> **Collected data entries**:
::::::::

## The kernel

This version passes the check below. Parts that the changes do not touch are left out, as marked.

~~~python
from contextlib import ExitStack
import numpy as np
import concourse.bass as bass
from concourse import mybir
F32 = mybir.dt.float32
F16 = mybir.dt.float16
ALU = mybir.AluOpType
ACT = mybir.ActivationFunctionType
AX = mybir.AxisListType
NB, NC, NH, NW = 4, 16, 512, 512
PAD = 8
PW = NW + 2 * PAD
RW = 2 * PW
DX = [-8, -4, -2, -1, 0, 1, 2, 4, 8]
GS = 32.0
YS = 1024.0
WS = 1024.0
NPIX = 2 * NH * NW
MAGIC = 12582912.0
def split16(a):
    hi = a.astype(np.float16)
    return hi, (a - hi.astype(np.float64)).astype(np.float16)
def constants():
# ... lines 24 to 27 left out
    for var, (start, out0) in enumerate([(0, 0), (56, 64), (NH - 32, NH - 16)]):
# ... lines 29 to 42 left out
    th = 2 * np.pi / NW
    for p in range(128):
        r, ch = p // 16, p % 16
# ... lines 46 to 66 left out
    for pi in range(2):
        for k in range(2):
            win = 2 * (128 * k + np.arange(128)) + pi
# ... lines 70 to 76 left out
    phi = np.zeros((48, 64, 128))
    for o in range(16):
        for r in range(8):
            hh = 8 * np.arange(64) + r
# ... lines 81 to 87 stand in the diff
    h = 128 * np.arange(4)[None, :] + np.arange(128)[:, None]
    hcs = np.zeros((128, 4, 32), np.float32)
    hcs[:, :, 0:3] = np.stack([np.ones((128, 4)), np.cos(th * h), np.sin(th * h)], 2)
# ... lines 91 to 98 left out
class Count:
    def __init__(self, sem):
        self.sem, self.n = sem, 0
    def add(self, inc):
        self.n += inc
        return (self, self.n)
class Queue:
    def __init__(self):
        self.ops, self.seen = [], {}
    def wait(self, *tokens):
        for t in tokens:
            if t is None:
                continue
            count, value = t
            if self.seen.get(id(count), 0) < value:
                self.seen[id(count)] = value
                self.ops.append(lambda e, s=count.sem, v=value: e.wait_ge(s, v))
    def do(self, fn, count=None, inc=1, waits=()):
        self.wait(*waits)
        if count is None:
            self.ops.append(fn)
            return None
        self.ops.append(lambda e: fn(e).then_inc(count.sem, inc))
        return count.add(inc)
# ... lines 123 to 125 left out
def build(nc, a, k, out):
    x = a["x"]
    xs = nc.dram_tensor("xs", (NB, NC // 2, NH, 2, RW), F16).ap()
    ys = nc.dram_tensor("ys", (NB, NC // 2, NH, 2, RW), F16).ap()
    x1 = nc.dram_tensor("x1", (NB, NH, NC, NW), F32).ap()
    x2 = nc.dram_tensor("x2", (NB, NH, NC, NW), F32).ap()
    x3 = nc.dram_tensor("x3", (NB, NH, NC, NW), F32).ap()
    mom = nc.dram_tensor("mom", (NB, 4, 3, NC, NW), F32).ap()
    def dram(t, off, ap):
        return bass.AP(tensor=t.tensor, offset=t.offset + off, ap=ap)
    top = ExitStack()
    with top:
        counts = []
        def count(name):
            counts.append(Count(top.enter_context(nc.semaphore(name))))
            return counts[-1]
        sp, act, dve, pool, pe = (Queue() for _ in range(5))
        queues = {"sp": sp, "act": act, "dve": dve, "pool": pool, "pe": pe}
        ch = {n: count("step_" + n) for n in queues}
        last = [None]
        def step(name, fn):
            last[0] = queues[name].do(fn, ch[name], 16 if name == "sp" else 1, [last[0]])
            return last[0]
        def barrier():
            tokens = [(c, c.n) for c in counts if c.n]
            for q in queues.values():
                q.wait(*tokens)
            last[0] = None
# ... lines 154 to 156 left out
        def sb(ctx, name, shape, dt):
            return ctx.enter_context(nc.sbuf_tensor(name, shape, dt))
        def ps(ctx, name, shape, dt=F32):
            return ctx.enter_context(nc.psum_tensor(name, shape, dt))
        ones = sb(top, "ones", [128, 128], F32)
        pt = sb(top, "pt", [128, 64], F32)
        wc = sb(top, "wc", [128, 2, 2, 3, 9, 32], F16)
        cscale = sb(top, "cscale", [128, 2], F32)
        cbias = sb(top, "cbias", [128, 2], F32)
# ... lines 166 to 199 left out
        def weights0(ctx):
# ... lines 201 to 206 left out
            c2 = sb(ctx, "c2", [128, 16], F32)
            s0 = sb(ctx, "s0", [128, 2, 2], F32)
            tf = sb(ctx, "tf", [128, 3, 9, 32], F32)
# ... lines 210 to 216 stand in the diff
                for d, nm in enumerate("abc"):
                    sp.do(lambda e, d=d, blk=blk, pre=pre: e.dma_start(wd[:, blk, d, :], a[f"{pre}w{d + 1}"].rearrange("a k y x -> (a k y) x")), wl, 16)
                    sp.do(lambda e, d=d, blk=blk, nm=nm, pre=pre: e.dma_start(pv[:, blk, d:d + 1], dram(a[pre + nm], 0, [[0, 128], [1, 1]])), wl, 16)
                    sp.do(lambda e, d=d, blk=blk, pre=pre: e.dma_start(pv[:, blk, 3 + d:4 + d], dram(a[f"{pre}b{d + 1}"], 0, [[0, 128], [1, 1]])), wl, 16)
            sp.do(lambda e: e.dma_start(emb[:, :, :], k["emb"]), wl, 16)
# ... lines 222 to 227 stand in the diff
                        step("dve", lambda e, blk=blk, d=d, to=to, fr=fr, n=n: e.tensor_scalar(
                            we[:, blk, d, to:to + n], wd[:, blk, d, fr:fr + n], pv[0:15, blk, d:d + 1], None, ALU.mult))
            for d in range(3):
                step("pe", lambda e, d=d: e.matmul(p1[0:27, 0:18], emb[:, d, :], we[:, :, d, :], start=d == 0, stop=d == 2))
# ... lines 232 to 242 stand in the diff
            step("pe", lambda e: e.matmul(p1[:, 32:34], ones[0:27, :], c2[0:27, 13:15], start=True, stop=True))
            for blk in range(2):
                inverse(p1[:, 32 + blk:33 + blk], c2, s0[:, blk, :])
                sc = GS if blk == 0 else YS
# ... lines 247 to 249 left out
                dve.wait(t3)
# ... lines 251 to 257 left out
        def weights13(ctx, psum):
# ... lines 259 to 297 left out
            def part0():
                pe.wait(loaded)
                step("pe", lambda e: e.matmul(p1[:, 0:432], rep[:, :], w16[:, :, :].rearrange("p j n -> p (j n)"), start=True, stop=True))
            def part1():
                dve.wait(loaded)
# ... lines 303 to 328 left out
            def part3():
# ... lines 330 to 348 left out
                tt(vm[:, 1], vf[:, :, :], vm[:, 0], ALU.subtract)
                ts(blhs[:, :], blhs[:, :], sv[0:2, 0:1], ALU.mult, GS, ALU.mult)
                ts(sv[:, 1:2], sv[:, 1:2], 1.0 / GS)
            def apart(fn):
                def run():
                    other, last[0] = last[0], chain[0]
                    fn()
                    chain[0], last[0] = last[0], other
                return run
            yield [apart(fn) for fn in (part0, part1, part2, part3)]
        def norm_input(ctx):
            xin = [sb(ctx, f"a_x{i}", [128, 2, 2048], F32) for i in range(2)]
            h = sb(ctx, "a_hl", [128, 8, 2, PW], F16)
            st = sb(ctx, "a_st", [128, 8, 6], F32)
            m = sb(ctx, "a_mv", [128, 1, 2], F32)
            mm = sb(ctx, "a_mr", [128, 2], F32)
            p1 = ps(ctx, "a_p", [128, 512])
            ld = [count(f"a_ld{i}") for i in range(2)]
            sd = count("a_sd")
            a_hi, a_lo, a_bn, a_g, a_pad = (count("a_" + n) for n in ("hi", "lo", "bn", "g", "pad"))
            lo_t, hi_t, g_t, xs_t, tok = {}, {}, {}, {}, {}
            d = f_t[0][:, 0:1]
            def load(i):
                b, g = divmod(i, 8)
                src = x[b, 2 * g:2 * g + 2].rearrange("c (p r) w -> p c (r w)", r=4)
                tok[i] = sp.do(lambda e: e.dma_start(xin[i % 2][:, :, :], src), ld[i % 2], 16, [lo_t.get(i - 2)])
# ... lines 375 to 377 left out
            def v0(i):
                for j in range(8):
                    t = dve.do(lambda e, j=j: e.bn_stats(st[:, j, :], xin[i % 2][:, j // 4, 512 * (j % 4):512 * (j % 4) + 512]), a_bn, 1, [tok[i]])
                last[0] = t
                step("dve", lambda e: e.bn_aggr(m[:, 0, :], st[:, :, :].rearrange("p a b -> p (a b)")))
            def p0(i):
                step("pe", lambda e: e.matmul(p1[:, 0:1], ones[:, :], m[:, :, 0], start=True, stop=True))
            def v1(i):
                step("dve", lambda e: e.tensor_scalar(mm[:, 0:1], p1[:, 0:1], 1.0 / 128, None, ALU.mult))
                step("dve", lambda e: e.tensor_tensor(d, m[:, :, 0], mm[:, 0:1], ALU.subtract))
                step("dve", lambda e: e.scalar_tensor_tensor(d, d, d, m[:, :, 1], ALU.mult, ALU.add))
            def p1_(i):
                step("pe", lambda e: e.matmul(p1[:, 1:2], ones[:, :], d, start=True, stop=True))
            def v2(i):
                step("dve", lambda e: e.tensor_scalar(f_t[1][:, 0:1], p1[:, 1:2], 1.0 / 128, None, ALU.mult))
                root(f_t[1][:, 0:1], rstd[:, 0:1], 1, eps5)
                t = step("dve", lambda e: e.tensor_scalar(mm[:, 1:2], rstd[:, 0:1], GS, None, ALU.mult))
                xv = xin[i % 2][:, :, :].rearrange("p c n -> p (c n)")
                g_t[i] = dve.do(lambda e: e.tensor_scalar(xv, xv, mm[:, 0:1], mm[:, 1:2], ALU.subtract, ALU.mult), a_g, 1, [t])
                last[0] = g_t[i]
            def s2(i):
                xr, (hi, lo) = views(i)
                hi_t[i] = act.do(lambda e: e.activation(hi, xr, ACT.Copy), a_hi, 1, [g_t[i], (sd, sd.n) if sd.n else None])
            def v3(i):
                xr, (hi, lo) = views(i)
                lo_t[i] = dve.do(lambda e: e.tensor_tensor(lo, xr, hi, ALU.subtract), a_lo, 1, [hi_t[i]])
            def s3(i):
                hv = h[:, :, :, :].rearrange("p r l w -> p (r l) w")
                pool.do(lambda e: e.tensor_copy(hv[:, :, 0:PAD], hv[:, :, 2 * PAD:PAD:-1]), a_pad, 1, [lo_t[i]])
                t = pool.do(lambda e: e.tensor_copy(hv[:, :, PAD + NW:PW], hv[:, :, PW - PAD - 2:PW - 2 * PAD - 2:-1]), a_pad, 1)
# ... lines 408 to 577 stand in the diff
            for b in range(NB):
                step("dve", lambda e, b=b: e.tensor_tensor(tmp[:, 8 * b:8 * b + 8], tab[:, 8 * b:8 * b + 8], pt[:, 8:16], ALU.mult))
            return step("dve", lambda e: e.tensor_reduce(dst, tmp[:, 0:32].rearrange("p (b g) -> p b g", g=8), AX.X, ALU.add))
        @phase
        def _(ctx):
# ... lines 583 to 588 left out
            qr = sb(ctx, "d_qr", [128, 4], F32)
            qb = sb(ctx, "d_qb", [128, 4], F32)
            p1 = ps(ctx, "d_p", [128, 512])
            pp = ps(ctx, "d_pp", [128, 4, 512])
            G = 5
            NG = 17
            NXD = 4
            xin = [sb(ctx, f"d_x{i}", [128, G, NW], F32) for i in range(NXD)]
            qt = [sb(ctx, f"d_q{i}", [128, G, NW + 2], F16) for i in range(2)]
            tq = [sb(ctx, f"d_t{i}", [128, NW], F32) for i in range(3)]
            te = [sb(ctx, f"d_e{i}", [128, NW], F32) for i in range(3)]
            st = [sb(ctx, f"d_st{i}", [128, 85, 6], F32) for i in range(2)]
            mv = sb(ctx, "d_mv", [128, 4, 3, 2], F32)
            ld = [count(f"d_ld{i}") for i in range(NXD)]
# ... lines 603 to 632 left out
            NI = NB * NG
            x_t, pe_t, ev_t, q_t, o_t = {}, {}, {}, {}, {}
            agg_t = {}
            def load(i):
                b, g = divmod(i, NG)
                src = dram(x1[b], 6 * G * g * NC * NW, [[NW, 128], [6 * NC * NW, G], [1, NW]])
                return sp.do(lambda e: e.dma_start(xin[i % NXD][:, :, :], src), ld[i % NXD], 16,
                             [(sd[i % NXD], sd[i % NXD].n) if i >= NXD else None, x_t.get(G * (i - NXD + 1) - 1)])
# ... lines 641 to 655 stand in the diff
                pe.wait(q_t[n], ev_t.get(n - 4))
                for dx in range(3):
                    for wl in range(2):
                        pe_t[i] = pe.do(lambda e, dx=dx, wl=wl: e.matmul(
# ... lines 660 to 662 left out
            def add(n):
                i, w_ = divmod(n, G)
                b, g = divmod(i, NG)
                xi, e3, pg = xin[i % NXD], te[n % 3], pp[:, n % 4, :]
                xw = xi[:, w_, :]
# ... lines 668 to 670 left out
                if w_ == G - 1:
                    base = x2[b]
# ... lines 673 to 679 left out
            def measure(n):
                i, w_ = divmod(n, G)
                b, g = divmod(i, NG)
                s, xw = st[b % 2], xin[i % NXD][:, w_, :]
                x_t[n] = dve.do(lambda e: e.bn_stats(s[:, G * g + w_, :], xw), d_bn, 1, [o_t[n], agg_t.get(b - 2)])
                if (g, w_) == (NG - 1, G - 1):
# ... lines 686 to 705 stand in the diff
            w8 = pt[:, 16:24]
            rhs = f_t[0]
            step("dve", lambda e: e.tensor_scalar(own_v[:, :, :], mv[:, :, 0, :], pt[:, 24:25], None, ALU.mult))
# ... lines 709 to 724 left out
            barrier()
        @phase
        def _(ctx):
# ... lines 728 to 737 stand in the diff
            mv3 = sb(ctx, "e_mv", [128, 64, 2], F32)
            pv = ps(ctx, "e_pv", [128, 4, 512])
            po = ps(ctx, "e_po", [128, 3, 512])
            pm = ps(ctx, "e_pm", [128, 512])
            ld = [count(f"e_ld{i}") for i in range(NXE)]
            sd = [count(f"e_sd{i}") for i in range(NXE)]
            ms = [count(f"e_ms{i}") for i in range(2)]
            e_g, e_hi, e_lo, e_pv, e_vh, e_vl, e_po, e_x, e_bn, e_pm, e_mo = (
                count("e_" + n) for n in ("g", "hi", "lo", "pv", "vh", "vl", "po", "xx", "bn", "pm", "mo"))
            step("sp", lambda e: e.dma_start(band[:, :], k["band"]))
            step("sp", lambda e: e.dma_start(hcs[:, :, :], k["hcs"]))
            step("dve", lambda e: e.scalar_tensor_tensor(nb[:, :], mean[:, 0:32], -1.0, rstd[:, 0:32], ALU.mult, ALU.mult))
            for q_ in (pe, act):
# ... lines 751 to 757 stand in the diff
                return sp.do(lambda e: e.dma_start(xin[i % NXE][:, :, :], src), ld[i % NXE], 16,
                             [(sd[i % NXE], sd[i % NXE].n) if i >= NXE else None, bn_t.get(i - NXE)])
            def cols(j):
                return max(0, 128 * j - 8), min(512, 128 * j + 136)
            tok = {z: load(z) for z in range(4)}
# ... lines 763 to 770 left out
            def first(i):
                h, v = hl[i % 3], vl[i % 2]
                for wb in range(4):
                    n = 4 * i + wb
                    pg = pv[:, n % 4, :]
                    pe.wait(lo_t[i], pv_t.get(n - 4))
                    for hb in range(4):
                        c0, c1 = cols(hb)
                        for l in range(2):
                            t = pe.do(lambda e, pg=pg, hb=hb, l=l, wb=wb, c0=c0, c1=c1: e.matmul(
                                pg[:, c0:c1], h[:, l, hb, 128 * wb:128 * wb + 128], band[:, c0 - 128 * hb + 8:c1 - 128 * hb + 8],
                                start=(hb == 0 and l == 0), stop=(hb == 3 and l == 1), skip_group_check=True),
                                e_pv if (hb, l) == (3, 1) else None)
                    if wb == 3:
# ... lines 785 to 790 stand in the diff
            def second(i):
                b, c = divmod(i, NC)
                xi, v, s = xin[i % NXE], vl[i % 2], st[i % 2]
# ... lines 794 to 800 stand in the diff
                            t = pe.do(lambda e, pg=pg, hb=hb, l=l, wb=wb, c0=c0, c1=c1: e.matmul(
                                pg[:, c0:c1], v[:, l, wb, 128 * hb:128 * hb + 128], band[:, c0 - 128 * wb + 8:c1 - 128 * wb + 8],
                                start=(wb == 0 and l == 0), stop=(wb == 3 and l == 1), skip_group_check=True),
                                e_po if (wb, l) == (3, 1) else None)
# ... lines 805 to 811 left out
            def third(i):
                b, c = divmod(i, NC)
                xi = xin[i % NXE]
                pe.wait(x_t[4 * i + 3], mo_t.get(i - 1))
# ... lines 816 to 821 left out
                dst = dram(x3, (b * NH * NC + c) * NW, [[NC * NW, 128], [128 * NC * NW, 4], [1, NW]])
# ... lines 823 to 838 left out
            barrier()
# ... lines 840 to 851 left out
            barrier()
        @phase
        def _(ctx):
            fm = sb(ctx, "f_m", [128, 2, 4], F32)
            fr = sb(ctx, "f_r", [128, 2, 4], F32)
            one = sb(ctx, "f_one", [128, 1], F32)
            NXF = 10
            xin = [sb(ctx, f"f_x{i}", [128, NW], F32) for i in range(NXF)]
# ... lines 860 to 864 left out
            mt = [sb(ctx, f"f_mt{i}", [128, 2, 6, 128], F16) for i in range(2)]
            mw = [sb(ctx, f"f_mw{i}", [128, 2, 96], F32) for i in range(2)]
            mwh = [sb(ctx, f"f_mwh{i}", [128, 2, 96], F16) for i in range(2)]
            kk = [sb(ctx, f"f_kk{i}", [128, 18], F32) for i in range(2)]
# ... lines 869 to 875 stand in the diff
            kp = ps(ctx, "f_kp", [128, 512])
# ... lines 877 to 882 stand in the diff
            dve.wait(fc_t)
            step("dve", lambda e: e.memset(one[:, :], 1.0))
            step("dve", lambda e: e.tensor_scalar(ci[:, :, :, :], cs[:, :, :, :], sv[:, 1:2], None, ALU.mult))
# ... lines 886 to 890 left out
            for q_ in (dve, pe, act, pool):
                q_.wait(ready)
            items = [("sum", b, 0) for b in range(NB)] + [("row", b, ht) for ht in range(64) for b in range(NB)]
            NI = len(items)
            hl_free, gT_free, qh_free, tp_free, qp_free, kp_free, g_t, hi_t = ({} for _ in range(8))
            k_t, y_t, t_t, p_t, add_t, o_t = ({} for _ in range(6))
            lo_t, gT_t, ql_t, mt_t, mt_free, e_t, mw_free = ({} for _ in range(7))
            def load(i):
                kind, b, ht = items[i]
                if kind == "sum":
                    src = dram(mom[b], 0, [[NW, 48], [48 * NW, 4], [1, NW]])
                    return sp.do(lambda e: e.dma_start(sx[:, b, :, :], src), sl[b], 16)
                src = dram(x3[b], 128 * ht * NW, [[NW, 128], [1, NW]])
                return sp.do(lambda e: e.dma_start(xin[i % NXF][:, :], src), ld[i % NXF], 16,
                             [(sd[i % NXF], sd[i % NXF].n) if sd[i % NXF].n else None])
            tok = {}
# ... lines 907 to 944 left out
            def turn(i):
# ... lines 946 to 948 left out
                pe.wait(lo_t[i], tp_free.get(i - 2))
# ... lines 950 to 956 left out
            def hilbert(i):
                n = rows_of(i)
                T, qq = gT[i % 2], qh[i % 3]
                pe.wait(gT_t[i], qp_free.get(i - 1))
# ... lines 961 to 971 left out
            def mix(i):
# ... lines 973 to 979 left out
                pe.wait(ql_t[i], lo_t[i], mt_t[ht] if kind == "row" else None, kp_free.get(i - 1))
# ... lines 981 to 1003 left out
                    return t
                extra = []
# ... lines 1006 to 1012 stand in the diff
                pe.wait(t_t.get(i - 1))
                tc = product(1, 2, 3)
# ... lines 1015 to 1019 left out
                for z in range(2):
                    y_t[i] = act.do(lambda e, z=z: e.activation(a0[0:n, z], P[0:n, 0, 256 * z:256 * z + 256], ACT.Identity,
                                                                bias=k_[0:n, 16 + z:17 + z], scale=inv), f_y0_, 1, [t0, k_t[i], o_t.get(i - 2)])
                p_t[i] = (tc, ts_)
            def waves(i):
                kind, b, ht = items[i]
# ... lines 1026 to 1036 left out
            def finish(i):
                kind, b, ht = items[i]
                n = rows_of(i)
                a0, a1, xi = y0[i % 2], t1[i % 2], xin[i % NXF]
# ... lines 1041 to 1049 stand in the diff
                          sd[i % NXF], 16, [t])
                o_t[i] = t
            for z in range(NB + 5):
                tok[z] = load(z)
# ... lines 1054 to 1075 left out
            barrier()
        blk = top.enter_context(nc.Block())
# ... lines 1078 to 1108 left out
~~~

::::::::

> **Directions**: Taking the entries above, restate exactly those lines that fall between the line with "1, 2], F32)" and the line with "xv = xin[i %", keeping both of those lines too.

> **Answer area**:
            m = sb(ctx, "a_mv", [128, 1, 2], F32)
            mm = sb(ctx, "a_mr", [128, 2], F32)
            p1 = ps(ctx, "a_p", [128, 512])
            ld = [count(f"a_ld{i}") for i in range(2)]
            sd = count("a_sd")
            a_hi, a_lo, a_bn, a_g, a_pad = (count("a_" + n) for n in ("hi", "lo", "bn", "g", "pad"))
            lo_t, hi_t, g_t, xs_t, tok = {}, {}, {}, {}, {}
            d = f_t[0][:, 0:1]
            def load(i):
                b, g = divmod(i, 8)
                src = x[b, 2 * g:2 * g + 2].rearrange("c (p r) w -> p c (r w)", r=4)
                tok[i] = sp.do(lambda e: e.dma_start(xin[i % 2][:, :, :], src), ld[i % 2], 16, [lo_t.get(i - 2)])
# ... lines 375 to 377 left out
            def v0(i):
                for j in range(8):
                    t = dve.do(lambda e, j=j: e.bn_stats(st[:, j, :], xin[i % 2][:, j // 4, 512 * (j % 4):512 * (j % 4) + 512]), a_bn, 1, [tok[i]])
                last[0] = t
                step("dve", lambda e: e.bn_aggr(m[:, 0, :], st[:, :, :].rearrange("p a b -> p (a b)")))
            def p0(i):
                step("pe", lambda e: e.matmul(p1[:, 0:1], ones[:, :], m[:, :, 0], start=True, stop=True))
            def v1(i):
                step("dve", lambda e: e.tensor_scalar(mm[:, 0:1], p1[:, 0:1], 1.0 / 128, None, ALU.mult))
                step("dve", lambda e: e.tensor_tensor(d, m[:, :, 0], mm[:, 0:1], ALU.subtract))
                step("dve", lambda e: e.scalar_tensor_tensor(d, d, d, m[:, :, 1], ALU.mult, ALU.add))
            def p1_(i):
                step("pe", lambda e: e.matmul(p1[:, 1:2], ones[:, :], d, start=True, stop=True))
            def v2(i):
                step("dve", lambda e: e.tensor_scalar(f_t[1][:, 0:1], p1[:, 1:2], 1.0 / 128, None, ALU.mult))
                root(f_t[1][:, 0:1], rstd[:, 0:1], 1, eps5)
                t = step("dve", lambda e: e.tensor_scalar(mm[:, 1:2], rstd[:, 0:1], GS, None, ALU.mult))
                xv = xin[i % 2][:, :, :].rearrange("p c n -> p (c n)")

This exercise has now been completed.